Andaikata mencari dan mengadili para pelaku mungkin terlalu sulit, meminta maaf adalah langkah awal rekonsiliasi. Itu membutuhkan keberanian besar. Dan Bapak sebagai purnawirawan jenderal tentunya memilikinya.
Saya tahu, sebagai mantan menantu Presiden Indonesia terlama, Bapak memiliki rasa pekewuh kepadanya. Namun, sebagai Presiden Indonesia, Bapak tentunya sudah tahu bahwa kepentingan bangsa lebih utama. Bapak tentunya punya kesempatan besar untuk menjadi lebih baik daripada sang diktator tersebut. Apalagi rekam jejak Bapak pasca 1998 justru menunjukkan posisi sebagai seorang demokrat nasionalis sejati.

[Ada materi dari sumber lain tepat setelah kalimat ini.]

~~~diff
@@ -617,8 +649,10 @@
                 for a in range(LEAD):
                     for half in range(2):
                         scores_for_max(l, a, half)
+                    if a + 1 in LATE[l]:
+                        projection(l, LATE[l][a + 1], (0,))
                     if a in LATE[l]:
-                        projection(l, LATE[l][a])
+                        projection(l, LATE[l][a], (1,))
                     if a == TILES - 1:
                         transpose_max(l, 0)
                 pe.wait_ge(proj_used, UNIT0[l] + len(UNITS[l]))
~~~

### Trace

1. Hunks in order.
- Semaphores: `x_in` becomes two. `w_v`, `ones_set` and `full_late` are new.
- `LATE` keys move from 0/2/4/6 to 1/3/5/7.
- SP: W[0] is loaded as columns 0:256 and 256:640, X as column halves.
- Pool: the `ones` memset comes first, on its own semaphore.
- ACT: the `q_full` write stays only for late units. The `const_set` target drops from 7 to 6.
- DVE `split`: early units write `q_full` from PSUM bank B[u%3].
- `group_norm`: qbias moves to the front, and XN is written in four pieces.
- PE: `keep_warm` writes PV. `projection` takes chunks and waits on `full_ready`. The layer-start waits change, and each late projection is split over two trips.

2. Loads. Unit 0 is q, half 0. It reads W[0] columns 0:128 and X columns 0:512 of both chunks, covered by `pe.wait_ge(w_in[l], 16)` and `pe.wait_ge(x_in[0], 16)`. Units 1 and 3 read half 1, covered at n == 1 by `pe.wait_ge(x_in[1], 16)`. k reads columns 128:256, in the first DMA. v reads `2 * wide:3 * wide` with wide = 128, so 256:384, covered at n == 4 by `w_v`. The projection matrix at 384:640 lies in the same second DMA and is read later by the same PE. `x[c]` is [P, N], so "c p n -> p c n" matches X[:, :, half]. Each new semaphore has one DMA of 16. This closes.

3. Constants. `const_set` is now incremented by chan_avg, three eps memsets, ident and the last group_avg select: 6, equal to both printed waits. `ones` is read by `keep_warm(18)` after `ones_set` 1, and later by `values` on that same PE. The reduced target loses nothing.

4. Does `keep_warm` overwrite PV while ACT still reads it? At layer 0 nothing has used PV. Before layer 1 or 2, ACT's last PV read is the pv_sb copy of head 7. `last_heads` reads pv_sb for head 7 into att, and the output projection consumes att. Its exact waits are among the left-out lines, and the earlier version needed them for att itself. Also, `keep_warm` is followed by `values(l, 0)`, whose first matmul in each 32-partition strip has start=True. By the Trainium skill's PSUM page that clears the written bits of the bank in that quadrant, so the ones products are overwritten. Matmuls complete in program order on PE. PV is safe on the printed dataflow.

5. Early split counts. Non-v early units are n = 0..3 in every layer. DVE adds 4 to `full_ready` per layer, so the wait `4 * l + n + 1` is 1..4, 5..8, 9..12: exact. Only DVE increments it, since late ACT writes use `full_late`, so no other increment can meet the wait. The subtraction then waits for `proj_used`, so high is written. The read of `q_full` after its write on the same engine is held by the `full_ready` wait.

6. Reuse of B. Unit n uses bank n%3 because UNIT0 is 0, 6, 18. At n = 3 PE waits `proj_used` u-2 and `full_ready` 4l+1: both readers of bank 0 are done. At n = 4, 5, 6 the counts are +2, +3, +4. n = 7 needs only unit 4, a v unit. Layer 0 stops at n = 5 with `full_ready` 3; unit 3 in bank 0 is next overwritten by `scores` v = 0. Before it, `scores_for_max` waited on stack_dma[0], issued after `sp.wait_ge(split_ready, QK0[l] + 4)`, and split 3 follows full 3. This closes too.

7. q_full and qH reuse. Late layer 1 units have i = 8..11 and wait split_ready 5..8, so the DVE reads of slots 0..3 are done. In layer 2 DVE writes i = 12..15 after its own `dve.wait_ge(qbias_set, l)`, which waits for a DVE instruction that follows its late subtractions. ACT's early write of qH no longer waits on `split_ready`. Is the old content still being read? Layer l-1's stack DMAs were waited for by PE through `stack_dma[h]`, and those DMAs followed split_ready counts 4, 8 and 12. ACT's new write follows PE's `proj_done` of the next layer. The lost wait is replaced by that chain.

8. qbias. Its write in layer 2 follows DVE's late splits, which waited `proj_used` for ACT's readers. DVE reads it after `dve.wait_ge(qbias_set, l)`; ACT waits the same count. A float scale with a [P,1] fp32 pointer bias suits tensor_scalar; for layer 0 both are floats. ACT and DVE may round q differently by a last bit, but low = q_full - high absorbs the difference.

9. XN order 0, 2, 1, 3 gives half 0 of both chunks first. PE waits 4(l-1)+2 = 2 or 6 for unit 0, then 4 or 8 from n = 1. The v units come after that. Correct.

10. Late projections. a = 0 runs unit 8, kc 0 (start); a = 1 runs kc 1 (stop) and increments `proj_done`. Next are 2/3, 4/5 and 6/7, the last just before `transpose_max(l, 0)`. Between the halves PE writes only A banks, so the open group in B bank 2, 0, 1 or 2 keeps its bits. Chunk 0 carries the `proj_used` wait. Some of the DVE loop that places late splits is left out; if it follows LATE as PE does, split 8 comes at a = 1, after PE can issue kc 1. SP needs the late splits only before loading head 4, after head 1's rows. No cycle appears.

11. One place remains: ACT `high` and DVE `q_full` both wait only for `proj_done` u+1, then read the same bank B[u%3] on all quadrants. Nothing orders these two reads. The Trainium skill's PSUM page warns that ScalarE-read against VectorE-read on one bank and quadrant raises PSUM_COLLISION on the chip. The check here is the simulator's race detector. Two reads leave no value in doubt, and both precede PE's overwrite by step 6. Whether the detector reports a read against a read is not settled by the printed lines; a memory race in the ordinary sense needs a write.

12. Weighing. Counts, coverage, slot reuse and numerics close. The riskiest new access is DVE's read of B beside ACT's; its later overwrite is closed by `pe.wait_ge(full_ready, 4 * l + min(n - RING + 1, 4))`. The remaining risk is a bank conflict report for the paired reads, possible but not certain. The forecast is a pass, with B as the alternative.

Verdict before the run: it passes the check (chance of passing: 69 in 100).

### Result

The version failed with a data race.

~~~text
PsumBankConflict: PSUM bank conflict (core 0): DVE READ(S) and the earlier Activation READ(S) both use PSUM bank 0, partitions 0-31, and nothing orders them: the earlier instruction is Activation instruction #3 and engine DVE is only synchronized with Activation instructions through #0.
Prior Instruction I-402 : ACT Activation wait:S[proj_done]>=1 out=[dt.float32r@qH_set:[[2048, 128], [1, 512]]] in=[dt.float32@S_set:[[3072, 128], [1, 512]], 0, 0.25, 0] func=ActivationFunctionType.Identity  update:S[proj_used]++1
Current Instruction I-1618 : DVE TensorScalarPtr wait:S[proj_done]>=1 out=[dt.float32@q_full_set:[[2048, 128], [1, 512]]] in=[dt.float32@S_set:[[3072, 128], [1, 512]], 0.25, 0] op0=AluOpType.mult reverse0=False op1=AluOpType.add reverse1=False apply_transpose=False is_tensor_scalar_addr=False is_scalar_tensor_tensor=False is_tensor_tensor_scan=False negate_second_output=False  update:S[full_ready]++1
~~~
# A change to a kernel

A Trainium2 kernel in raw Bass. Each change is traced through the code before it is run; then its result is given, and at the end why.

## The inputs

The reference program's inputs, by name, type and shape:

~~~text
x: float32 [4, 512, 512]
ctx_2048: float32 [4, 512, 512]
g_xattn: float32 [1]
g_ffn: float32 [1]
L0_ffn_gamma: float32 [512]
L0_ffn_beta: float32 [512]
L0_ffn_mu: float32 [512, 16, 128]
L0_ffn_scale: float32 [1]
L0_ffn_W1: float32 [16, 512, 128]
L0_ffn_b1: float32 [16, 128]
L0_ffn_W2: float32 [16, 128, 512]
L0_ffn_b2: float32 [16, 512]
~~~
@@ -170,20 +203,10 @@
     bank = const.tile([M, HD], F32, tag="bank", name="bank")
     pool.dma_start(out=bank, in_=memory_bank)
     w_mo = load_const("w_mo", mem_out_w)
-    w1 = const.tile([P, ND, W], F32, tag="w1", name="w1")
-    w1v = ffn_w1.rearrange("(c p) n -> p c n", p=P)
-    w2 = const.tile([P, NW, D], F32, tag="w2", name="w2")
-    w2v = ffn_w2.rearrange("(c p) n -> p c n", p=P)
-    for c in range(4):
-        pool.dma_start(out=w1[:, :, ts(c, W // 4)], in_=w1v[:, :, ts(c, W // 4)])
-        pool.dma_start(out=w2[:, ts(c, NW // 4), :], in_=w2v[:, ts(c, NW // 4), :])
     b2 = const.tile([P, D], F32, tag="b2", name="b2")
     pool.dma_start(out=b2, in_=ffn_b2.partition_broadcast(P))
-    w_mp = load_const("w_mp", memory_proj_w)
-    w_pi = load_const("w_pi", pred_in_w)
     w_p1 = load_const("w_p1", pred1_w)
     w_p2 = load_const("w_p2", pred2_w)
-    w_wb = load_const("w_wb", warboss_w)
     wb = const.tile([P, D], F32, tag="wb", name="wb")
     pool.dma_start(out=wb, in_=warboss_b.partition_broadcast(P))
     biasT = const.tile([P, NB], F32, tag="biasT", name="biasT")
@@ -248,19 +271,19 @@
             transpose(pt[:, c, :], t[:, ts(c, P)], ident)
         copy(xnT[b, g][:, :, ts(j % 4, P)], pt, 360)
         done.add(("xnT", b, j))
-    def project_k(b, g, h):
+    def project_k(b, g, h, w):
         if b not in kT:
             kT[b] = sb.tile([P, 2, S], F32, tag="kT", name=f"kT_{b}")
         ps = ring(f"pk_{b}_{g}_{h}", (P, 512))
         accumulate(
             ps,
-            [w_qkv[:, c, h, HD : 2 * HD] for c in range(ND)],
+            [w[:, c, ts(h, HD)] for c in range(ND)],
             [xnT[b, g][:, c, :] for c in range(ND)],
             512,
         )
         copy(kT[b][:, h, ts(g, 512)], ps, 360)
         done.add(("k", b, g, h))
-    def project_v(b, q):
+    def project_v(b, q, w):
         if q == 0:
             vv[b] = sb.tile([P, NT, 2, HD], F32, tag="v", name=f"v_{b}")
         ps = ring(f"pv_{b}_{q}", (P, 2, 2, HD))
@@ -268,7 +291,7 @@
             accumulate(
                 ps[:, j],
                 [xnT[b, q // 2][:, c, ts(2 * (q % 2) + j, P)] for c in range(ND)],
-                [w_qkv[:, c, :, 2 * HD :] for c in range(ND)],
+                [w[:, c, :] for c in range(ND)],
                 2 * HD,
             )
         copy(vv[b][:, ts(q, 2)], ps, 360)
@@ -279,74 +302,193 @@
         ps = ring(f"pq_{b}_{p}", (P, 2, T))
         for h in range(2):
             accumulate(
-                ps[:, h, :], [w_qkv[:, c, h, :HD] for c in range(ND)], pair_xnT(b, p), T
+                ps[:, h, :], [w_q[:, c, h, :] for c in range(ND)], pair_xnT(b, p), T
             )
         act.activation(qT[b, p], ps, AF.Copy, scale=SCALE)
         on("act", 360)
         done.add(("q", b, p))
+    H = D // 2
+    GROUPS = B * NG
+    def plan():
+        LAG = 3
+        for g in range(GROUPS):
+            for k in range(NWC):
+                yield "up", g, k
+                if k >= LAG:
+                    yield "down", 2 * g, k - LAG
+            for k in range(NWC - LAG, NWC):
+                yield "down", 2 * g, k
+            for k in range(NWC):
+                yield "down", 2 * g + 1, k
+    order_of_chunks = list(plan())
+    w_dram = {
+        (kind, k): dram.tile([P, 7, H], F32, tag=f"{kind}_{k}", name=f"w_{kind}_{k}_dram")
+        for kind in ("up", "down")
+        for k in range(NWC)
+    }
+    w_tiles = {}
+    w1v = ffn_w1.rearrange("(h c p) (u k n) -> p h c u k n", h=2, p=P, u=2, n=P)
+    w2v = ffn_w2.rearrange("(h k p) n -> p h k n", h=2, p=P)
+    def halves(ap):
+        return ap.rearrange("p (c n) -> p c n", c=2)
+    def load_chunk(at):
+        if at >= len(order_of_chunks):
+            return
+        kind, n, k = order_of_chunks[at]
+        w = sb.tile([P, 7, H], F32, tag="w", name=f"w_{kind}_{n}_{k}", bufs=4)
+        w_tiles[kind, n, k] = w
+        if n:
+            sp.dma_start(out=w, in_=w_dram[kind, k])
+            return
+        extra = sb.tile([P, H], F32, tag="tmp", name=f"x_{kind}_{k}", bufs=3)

Dan tentunya, Bapak bersama Mas Gibran yang terpilih secara demokratis harus mampu mengemban Ampera: Amanat Penderitaan Rakyat. Semoga janji saat kampanye bisa diwujudkan dalam program nyata. Titip juga agar demokrasi bisa dijalankan secara benar. Jangan sampai Indonesia kembali ke masa Orde Baru yang kelam. Meski ada prestasi pembangunan, namun indeks demokrasi kita saat itu berada di titik nadir.
Akhirul kalam, sejarah telah mencatat, dimana posisi Bapak berdiri di masa lalu. Namun, apabila kemudian Bapak menjadi Presiden ke-8 negara ini, Bapak juga mencatatkan sejarah baru. Masa lalu tak bisa diubah, tapi masa depan bisa dibuat indah. Semoga Bapak amanah.